2. Origin of Buspirone N-Oxide Impurity
Buspirone N-Oxide impurity typically forms via oxidative pathways during the manufacturing process or upon prolonged exposure to environmental factors such as light, heat, or oxidizing agents. The tertiary amine group in buspirone is susceptible to oxidation, resulting in the formation of the N-oxide derivative.
3. Regulatory Considerations
Pharmaceutical regulatory bodies require thorough identification and control of impurities in drug substances and drug products.
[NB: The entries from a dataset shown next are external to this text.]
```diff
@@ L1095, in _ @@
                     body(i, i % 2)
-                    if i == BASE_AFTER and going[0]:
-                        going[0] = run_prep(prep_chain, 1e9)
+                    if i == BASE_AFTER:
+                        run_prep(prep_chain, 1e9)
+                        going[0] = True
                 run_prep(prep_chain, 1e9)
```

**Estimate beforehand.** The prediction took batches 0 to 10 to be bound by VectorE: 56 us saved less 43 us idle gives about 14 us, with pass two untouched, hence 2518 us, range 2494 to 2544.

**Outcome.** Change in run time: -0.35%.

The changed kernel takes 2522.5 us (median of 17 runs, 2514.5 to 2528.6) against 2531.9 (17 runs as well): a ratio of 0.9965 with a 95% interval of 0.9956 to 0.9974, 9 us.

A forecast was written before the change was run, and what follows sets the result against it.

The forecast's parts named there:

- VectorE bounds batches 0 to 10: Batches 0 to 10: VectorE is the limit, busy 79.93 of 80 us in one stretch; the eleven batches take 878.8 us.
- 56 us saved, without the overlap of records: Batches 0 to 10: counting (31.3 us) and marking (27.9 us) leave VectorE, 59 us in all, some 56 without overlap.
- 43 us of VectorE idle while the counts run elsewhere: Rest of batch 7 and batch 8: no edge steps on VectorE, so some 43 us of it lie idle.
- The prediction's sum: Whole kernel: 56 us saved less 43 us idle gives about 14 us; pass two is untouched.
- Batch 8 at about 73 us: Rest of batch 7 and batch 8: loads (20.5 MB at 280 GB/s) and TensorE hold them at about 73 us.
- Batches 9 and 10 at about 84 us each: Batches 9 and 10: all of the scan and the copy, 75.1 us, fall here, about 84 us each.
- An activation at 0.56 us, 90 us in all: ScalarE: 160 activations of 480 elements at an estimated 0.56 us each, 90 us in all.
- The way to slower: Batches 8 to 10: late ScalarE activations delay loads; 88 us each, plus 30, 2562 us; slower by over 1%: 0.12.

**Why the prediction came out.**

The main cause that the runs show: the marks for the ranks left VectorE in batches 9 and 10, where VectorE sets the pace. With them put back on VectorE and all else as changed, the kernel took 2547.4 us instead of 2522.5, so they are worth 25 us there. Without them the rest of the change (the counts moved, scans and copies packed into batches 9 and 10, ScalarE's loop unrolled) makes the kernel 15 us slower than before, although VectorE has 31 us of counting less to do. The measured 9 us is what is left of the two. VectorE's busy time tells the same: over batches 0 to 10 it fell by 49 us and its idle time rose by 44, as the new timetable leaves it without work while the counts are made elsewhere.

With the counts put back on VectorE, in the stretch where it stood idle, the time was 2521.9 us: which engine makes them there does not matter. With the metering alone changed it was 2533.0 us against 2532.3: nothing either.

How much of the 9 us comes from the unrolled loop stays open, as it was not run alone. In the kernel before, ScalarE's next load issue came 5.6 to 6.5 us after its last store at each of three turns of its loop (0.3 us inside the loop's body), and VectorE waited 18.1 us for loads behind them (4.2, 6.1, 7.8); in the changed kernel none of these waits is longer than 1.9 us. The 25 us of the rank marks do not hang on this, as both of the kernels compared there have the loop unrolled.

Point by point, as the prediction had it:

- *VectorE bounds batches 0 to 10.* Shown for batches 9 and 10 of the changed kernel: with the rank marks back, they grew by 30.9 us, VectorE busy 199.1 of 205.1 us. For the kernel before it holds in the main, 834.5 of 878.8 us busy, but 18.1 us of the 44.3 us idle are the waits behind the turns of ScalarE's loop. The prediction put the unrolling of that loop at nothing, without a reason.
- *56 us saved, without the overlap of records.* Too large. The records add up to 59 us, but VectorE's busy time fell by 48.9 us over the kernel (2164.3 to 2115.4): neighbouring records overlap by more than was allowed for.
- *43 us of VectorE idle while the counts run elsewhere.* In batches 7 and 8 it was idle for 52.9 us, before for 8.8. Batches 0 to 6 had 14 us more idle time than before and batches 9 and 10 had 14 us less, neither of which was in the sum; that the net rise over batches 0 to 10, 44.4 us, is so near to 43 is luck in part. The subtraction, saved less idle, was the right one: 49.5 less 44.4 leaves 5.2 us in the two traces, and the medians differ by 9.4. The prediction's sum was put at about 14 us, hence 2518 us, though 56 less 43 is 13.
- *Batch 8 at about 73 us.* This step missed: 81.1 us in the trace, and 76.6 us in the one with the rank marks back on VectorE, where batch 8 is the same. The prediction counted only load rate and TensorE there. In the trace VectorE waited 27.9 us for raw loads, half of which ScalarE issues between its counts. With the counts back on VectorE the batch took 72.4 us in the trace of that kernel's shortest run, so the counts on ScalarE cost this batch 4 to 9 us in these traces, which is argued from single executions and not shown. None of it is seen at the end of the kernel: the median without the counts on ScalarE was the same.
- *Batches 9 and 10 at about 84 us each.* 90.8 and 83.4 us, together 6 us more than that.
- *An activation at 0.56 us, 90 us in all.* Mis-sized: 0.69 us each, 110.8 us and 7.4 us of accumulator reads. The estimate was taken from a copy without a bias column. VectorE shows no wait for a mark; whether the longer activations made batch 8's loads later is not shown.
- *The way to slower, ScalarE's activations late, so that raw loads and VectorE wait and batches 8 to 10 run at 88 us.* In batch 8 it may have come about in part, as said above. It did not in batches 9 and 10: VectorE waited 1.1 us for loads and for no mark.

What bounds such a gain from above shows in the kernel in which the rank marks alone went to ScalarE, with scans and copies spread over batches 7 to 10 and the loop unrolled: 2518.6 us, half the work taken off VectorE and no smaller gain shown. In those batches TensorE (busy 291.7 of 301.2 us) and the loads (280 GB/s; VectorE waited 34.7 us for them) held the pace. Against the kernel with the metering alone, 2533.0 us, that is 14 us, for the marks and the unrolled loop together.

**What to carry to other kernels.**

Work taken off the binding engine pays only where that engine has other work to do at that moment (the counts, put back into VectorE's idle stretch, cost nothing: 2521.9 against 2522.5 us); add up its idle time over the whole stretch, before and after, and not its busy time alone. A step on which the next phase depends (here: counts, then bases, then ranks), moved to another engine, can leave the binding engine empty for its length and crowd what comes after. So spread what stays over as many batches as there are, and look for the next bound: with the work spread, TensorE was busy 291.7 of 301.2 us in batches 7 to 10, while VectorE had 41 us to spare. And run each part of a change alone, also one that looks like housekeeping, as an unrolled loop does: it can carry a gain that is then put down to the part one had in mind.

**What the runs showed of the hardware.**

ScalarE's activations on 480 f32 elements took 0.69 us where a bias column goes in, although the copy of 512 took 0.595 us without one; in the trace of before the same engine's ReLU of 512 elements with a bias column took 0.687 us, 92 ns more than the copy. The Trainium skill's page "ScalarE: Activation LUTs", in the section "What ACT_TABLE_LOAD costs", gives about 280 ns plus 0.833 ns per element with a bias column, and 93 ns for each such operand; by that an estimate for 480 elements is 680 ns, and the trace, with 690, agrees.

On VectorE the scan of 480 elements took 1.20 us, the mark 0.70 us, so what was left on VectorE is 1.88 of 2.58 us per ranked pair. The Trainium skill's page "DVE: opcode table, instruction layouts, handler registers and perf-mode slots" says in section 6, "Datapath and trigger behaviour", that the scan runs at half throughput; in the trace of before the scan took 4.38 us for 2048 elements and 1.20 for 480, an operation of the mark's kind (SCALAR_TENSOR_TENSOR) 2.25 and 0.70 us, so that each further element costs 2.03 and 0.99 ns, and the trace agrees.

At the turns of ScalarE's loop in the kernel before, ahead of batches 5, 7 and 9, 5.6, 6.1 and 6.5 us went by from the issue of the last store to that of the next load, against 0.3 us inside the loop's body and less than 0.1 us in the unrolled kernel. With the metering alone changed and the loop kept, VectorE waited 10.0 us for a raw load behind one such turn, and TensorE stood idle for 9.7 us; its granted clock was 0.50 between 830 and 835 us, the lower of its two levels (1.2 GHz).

Although specific thresholds vary, the presence of Buspirone N-Oxide must be evaluated to ensure it remains within acceptable limits. Impurities like the N-oxide derivative must be classified based on toxicity, structure, and pharmacological activity.
4. Analytical Methods
While a range of analytical methods can be employed to detect and quantify Buspirone N-Oxide, typical approaches include chromatographic techniques such as HPLC coupled with UV or mass spectrometric detection. These methods support the identification, separation, and estimation of impurity profiles in accordance with pharmacopeial standards.
5. Significance and Control
Monitoring and controlling impurities such as Buspirone N-Oxide is essential for maintaining product quality and ensuring patient safety. Although not necessarily toxic at low levels, accumulation beyond permissible limits can pose risks and must be addressed during formulation development, storage, and shelf-life studies.
6. Conclusion
Buspirone N-Oxide impurity represents a common yet manageable component of buspirone's impurity profile. General knowledge about its formation, detection, and regulatory relevance underscores the importance of robust quality control strategies in the pharmaceutical industry. Ongoing research and analytical development are essential for continued compliance and product integrity.